╭─ Material to process

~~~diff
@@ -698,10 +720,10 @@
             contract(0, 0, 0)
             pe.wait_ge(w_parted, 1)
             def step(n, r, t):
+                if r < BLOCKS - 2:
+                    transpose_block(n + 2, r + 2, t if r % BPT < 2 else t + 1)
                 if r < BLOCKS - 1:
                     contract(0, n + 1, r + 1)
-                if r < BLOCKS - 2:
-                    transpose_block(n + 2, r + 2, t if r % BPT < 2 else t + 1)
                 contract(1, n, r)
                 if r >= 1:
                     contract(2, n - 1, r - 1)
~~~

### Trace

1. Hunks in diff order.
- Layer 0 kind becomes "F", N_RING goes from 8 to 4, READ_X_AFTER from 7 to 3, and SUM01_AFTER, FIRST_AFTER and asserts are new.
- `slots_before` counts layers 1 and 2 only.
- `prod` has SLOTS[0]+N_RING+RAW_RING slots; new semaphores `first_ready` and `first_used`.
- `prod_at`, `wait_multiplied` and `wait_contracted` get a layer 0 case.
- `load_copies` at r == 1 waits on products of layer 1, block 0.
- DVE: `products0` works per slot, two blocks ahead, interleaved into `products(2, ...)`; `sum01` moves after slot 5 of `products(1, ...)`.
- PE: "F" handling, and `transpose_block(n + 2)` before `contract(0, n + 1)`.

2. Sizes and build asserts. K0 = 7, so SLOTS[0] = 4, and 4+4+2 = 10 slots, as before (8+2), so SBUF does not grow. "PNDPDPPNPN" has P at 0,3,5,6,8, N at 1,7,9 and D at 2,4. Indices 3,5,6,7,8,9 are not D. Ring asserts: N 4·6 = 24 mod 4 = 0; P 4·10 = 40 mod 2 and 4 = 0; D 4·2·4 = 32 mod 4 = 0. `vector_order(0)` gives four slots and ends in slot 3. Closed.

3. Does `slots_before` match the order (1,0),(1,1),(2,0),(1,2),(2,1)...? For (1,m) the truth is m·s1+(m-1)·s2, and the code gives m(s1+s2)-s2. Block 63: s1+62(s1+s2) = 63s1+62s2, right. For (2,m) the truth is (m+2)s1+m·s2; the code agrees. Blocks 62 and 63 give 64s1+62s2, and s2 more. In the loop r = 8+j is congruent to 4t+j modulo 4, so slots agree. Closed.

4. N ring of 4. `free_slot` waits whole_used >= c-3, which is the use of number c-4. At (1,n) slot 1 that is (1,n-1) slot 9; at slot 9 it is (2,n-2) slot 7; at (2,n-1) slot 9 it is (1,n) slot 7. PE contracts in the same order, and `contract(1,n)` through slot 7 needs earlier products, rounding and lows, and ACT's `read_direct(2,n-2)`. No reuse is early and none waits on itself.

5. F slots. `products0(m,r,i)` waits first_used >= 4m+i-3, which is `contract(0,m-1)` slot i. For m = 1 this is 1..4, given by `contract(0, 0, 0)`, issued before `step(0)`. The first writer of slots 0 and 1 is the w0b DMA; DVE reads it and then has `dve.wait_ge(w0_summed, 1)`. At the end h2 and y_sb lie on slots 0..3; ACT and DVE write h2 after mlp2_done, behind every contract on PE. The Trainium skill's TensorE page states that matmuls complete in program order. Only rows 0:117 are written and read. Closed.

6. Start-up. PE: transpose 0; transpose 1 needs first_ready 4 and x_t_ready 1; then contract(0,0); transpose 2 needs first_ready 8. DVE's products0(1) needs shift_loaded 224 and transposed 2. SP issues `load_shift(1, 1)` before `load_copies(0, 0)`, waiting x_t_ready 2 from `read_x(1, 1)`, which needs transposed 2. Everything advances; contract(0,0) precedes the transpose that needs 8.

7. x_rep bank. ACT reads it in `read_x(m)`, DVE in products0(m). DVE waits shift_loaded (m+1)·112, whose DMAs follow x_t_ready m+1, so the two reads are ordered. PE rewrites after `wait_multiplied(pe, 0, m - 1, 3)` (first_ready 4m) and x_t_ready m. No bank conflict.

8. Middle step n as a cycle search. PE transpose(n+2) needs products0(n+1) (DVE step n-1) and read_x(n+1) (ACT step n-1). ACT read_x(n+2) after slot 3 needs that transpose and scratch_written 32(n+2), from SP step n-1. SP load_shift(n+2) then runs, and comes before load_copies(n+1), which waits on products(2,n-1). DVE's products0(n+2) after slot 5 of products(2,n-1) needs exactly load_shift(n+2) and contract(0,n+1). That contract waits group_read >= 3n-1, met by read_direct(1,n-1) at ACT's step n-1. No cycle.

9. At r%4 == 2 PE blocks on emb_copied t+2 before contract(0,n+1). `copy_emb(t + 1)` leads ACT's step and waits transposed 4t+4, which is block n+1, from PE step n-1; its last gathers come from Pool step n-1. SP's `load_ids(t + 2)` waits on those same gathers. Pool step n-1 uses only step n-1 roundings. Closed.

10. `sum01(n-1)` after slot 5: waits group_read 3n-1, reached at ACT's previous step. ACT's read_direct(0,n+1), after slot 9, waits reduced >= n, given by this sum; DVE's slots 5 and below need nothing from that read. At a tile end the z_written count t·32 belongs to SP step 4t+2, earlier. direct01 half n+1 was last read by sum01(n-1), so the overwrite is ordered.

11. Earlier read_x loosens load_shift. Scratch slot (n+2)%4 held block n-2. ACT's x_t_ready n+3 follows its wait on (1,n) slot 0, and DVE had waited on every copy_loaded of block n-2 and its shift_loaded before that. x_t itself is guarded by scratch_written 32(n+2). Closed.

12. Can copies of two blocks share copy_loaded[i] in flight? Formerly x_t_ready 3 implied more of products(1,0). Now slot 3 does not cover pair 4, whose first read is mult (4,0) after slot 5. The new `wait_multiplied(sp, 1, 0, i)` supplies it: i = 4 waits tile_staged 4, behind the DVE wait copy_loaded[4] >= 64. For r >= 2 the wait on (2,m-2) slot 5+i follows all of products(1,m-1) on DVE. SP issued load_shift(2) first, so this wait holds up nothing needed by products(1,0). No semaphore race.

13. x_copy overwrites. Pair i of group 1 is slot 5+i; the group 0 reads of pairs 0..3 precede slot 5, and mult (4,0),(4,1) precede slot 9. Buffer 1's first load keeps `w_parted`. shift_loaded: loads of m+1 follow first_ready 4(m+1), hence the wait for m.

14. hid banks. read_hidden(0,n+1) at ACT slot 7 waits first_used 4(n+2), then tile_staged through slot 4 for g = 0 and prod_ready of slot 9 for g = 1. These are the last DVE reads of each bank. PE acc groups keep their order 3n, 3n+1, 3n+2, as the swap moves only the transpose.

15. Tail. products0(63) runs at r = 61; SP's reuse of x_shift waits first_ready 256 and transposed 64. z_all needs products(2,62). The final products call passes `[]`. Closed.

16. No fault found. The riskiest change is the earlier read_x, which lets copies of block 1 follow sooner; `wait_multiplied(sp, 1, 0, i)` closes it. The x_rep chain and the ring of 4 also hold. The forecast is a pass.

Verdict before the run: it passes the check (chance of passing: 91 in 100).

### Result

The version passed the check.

╰─

Everything in the material above from the line that has "per slot, two" through the line that has "2. Sizes and" must be duplicated exactly, with no other lines given.

[Result of the task]
- DVE: `products0` works per slot, two blocks ahead, interleaved into `products(2, ...)`; `sum01` moves after slot 5 of `products(1, ...)`.
- PE: "F" handling, and `transpose_block(n + 2)` before `contract(0, n + 1)`.

2. Sizes and build asserts. K0 = 7, so SLOTS[0] = 4, and 4+4+2 = 10 slots, as before (8+2), so SBUF does not grow. "PNDPDPPNPN" has P at 0,3,5,6,8, N at 1,7,9 and D at 2,4. Indices 3,5,6,7,8,9 are not D. Ring asserts: N 4·6 = 24 mod 4 = 0; P 4·10 = 40 mod 2 and 4 = 0; D 4·2·4 = 32 mod 4 = 0. `vector_order(0)` gives four slots and ends in slot 3. Closed.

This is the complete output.